Carnegie, Morgan, and U.S. Steel

Among the wealthiest and most famous captains of industry in the late 1800s was Andrew Carnegie. A Scottish immigrant, Carnegie turned his one Pennsylvanian production plant into a veritable steel empire through a business tactic called vertical integration. Rather than rely on expensive middlemen, Carnegie vertically integrated his production process by buying out all of the companies—coal, iron ore, and so on—needed to produce his steel, as well as the companies that produced the steel, shipped it, and sold it. Eventually, Carnegie sold his company to banker J. P. Morgan, who used the company as the foundation for the U.S. Steel Corporation. By the end of his life, Carnegie was one of the richest men in America, with a fortune of nearly $500 million.

Rockefeller and Standard Oil

Oil was another lucrative business during the Gilded Age. Although there was very little need for oil prior to the Civil War, demand surged during the machine age of the 1880s, 1890s, and early 1900s. Seemingly everything required oil during this era: factory machines, ships, and, later, automobiles.

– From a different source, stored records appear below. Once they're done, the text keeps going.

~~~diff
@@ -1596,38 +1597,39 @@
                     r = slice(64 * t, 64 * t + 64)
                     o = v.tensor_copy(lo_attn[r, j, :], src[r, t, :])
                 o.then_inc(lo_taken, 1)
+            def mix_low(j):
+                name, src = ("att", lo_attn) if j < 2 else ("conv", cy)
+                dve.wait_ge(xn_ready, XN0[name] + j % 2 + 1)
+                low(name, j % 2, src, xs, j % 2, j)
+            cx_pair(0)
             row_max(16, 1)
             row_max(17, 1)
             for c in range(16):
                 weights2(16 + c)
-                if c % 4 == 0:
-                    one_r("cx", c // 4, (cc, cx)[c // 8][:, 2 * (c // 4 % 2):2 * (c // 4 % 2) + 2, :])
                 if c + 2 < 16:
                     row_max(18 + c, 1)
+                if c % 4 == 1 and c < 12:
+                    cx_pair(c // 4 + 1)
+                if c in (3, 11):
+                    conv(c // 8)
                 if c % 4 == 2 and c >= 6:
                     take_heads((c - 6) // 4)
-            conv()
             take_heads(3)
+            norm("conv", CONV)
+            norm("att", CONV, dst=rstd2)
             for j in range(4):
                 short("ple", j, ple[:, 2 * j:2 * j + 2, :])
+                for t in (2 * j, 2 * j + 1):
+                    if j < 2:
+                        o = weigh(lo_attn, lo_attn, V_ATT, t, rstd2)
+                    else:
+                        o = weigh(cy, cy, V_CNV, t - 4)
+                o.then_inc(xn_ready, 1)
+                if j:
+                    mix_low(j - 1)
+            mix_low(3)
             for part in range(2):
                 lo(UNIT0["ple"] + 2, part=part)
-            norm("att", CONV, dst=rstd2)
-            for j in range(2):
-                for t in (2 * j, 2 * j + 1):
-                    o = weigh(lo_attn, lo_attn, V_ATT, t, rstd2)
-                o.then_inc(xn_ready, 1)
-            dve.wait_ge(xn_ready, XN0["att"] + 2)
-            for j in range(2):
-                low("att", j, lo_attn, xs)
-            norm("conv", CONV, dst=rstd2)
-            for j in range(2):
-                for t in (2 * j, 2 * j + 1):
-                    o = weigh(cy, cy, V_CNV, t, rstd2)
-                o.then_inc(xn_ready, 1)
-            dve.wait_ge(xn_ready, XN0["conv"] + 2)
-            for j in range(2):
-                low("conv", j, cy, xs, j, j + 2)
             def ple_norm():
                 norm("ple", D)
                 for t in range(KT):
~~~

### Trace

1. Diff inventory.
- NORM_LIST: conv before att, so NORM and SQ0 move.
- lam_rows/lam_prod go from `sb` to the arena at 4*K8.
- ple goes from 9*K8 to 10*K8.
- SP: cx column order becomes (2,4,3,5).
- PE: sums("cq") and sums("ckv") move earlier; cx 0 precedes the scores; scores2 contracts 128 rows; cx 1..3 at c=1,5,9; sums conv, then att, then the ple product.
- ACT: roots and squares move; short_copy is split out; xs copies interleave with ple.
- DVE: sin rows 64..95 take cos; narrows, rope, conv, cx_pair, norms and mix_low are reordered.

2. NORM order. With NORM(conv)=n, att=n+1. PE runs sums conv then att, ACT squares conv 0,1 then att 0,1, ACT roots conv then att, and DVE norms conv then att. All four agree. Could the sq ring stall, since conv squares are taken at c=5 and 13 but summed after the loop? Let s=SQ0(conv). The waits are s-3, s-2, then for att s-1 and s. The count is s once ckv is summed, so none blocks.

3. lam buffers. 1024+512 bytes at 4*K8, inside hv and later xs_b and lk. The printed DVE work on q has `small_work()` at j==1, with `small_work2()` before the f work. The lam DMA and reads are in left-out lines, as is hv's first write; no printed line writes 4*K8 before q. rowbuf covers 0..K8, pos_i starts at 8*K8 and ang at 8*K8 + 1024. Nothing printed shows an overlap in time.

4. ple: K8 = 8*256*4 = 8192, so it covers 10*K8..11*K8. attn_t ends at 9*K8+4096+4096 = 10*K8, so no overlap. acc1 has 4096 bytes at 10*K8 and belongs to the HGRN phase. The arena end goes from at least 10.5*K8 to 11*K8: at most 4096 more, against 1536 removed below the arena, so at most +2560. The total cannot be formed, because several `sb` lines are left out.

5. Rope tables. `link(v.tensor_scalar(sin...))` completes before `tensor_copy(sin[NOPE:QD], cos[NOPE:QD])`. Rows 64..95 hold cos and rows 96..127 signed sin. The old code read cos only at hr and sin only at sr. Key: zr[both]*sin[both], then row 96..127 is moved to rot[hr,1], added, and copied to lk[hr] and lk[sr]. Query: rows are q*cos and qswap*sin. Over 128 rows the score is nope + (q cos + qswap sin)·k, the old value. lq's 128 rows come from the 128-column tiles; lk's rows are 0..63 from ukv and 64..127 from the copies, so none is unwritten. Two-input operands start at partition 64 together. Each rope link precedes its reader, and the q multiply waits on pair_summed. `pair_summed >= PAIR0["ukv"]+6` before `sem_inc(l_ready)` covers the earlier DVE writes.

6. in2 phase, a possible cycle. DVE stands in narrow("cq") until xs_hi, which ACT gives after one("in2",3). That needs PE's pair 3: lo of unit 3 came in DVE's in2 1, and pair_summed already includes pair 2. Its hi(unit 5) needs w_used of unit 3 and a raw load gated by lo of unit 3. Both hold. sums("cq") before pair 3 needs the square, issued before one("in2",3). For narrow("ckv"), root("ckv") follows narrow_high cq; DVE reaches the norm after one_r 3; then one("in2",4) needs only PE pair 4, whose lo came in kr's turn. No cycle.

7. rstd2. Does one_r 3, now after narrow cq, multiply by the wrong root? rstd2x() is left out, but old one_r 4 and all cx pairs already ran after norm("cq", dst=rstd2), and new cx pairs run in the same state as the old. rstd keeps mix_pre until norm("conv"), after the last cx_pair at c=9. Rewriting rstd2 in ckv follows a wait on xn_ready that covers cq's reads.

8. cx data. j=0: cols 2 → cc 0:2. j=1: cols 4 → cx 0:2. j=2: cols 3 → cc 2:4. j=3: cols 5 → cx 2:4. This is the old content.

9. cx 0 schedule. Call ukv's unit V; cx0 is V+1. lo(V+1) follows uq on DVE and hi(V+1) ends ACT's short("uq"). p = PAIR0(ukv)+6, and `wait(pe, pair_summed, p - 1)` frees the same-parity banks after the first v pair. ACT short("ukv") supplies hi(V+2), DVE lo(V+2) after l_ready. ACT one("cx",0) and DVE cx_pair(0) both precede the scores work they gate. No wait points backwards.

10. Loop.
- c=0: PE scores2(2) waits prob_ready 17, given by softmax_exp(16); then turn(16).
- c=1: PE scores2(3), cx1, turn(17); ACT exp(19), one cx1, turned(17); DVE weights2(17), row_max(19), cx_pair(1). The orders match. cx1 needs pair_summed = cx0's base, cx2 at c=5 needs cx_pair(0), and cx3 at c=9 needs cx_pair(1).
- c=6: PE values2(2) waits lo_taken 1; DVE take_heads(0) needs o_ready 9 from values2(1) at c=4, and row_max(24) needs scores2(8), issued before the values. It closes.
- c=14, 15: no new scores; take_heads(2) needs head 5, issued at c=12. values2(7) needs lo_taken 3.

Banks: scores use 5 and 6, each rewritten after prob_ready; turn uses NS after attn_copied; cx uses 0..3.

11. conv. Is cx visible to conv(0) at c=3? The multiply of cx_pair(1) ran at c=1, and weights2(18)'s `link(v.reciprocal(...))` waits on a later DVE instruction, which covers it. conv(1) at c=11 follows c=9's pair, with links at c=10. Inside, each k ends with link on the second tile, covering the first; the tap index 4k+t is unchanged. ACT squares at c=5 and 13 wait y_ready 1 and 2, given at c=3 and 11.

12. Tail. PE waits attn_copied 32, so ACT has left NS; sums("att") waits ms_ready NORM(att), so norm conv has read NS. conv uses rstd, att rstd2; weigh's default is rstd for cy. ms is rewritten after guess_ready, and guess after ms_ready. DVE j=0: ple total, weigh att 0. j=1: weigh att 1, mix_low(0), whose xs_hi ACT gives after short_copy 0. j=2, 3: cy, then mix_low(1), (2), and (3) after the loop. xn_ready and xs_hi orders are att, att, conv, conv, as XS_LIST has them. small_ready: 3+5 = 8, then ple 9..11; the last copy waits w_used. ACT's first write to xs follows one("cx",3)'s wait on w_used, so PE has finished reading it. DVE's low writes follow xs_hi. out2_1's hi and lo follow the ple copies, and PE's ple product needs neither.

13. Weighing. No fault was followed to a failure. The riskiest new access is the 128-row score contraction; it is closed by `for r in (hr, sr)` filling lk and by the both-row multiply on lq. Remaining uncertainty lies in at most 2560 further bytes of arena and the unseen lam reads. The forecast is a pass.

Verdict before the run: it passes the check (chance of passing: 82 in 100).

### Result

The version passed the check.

The biggest names in the oil industry were John D. Rockefeller and his Standard Oil Company—in fact, they were the only names in the industry. Whereas Carnegie employed vertical integration to create his steel empire, Rockefeller used horizontal integration, essentially buying out all the other oil companies so that he had no competition left. In doing so, Rockefeller created one of America’s first monopolies, or trusts, that cornered the market of a single product.